Straffere Organisation als bei den hiesigen Bachelor-Studiengängen
„Die Universität hier ist schulmäßiger.“, meint auch Dr. Reinhard Rösler, außerordentlicher Professor an der Germanistik in Zielona Góra. „Die Lehrveranstaltungen sind vorgegeben und werden nicht selbst zusammengesucht. Stattdessen haben die Studenten einen straffen Plan, der abgearbeitet wird.“ Das mag Greifswalder Ohren sehr vertraut klingen, doch ist das polnische Modell noch ein paar Maschen enger: Während sich ein Greifswalder Bachelor wenigstens noch aussuchen darf, ob er sein Studium Generale mit BWL oder lieber mit dem Graecum verbringt, sind in Zielona Góra sogar die fachfremden Elemente fest vorgeschrieben. So müssen z. B. Polonisten bestimmte Vorlesungen der Geschichte besuchen, alle Philologen müssen ein Semester lang Latein belegen und jeder Student, egal welcher Studienrichtung, muss im ersten Studienjahr einmal wöchentlich zum „Sportunterricht“ (was mir als ERASMUS-Studentin zum Glück erspart blieb…).
Eine Wahlmöglichkeit haben die hiesigen Studenten jedoch, das ist die sogenannte „Spezialisierung“ innerhalb ihres Studienfachs. So muss sich z. B. jeder Polonist zwischen zwei „Spezialisierungen“ entscheiden: Lehramt oder Textredaktion. In der Textredaktion werden dann Kurse besucht, in denen man Texte am Computer formatiert und korrigiert oder in denen man fremdwortgespickte Diktate schreibt, um die Regeln der polnischen Orthographie und Interpunktion zu verinnerlichen.

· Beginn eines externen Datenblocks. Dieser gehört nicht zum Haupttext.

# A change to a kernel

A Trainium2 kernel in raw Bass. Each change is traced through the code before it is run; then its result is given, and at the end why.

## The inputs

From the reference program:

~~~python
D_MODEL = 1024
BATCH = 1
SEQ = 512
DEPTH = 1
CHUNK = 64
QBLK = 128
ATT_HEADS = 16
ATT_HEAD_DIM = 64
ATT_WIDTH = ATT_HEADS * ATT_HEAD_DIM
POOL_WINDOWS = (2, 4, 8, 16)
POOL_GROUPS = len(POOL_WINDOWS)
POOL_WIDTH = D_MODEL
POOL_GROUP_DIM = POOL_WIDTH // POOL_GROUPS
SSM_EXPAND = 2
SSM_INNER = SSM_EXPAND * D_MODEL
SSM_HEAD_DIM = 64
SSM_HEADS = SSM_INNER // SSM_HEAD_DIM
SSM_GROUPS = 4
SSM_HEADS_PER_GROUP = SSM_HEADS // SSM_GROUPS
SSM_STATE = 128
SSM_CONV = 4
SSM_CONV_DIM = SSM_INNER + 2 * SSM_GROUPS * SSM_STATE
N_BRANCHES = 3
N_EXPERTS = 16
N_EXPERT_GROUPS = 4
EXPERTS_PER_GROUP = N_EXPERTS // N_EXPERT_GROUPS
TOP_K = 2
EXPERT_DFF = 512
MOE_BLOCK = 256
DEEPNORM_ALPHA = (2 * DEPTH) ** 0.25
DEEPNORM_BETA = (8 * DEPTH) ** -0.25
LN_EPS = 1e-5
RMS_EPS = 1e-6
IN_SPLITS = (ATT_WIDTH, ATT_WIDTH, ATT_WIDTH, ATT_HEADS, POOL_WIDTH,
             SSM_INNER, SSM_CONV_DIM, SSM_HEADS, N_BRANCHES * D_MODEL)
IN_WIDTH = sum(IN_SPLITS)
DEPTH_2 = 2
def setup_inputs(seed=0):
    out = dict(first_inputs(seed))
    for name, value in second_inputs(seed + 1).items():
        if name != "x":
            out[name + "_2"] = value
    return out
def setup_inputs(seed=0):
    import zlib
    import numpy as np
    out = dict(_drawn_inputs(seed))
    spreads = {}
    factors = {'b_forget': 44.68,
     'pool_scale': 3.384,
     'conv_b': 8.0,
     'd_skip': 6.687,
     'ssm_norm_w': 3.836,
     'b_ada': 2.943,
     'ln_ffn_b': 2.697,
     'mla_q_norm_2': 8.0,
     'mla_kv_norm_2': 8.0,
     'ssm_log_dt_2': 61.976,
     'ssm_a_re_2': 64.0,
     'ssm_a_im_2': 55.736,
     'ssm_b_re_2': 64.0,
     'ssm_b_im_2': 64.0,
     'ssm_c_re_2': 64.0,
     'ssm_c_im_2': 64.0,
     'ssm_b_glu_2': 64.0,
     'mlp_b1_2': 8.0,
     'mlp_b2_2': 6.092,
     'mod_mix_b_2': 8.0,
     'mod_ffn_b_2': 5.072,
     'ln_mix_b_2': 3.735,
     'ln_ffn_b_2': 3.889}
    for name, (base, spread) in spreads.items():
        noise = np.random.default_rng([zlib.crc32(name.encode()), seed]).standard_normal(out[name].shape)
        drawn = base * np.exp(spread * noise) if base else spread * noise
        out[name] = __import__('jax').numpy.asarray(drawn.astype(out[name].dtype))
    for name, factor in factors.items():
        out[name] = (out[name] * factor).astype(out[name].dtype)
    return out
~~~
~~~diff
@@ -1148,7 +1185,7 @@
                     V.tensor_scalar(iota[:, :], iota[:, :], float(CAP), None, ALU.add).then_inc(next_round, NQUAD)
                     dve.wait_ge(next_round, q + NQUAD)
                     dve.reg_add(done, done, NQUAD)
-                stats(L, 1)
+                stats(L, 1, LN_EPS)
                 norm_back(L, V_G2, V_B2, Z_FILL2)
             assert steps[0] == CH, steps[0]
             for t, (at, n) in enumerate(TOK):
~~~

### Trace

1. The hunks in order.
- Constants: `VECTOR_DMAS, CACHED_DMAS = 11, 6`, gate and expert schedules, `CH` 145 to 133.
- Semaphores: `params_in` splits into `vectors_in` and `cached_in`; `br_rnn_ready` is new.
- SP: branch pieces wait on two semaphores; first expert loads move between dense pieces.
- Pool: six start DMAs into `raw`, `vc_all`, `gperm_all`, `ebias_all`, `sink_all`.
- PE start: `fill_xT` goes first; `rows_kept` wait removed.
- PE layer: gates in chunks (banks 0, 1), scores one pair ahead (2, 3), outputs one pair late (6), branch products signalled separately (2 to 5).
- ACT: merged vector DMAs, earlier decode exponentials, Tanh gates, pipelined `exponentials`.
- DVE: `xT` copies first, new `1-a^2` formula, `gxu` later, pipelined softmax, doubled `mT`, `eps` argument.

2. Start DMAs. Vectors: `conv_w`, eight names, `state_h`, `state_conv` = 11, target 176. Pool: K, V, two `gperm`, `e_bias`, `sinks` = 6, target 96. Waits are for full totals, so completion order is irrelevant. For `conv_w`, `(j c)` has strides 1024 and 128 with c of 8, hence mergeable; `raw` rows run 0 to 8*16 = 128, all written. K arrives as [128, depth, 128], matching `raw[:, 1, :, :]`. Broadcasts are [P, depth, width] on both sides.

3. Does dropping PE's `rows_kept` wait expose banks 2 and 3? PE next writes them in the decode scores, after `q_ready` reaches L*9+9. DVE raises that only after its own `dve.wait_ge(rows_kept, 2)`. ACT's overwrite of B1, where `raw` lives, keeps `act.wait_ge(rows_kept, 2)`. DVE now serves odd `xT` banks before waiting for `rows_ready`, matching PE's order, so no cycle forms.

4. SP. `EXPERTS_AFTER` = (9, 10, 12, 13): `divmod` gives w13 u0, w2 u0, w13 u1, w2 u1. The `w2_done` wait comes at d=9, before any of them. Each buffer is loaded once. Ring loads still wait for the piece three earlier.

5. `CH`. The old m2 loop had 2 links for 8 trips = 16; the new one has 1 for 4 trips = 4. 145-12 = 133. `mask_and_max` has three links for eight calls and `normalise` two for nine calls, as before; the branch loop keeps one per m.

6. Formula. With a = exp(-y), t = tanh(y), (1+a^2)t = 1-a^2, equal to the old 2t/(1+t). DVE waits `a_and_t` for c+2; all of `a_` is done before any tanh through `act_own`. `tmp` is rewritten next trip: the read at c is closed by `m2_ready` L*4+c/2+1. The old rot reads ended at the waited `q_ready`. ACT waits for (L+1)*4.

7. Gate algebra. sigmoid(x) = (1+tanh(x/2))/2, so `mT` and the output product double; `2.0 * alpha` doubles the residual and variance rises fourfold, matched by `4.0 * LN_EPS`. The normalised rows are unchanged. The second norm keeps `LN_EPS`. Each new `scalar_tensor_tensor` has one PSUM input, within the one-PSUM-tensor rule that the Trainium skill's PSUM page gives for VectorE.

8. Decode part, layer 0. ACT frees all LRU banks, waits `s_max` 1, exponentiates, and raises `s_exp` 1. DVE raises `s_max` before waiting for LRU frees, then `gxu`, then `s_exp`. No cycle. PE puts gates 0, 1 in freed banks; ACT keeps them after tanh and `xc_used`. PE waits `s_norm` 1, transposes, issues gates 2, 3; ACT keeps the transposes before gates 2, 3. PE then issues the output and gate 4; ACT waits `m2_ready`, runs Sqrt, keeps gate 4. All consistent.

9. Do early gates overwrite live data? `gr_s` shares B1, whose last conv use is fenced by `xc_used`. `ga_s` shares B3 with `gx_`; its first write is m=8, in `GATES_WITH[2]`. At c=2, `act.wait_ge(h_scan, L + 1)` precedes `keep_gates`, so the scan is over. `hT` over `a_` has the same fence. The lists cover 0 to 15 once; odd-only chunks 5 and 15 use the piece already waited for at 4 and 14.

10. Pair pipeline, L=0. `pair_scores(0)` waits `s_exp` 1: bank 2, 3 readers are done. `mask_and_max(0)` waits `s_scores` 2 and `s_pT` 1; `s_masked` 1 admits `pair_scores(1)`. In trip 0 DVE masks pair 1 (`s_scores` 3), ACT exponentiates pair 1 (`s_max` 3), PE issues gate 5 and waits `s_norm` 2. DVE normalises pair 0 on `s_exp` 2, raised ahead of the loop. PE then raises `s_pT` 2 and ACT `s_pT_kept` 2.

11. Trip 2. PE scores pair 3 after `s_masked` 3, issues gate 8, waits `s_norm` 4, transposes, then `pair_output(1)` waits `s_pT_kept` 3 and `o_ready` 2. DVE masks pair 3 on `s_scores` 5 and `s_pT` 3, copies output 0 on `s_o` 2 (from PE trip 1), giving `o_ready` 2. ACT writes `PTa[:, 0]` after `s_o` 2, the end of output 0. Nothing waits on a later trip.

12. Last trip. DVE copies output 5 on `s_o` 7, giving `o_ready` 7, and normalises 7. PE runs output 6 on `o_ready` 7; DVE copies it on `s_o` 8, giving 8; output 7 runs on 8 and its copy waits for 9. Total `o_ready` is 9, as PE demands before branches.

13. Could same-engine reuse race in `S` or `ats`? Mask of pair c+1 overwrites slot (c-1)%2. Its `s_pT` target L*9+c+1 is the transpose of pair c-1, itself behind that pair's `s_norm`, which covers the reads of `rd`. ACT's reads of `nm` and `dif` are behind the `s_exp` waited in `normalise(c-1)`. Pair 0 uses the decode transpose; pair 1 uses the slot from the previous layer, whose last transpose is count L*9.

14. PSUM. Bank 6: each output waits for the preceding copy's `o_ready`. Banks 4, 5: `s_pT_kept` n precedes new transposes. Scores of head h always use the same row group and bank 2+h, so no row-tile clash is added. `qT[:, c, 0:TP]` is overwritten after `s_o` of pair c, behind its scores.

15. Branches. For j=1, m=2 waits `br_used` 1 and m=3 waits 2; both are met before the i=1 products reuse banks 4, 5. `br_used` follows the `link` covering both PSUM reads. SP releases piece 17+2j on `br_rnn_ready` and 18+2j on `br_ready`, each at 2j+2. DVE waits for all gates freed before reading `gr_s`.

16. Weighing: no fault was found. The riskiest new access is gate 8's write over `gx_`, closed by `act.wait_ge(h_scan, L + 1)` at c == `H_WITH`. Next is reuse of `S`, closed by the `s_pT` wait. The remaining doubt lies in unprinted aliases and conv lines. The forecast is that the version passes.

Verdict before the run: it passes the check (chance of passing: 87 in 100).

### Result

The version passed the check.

Durch die Spezialisierung wird das Studium sehr praxisorientiert, und es wird gewährleistet, dass auch die Leute, die nicht auf Lehramt studieren, am Ende einige handfeste Fähigkeiten besitzen, mit denen sie auf dem Arbeitsmarkt punkten können.
Moderne Ausstattung der Seminarräume
Ähnlich sieht es auch in der Germanistik aus, wo man zwischen den „Lehramt“ oder „Übersetzer“ wählen kann. Ich besuche die hiesigen Übersetzungskurse und bin offen gesagt ziemlich beeindruckt, was für gute Bedingungen an so einer doch recht kleinen Uni geboten werden: So steht z. B. in einem der Unterrichtsräume eine schalldichte Dolmetscherkabine. In diese setzt sich der jeweilige Student, der gerade an der Reihe ist, zu übersetzen. Er bekommt einen Text vorgelesen und spricht seine Verdolmetschung in ein Mikrophon. Die anderen Studenten „draußen“, außerhalb der Kabine setzen Kopfhörer auf und können so die Worte des „Dolmetschers“ verfolgen – wie auf einer echten Konferenz oder wie im EU-Parlament.
Zusätzliche Würze bekommt der Kurs noch durch den Dozenten, der selber Dolmetscher ist und immer wieder Anekdoten aus seinem Berufsleben einzustreuen versteht. Also: Ein rundum schöner, praxisorientierter Kurs. Und eine solche Tendenz zur „Realitätsnähe“ scheint mir durchaus ein generelles Merkmal der hiesigen Uni zu sein. Denn während z. B. ein Greifswalder Germanist schon im Bachelor mit „Gender Studies“ oder „Postmoderner Literatur“ traktiert wird, finden sich hier, in Zielona Góra, solche akademischen Modethemen erst im magister (auf „deutsch“: Master)– wenn überhaupt.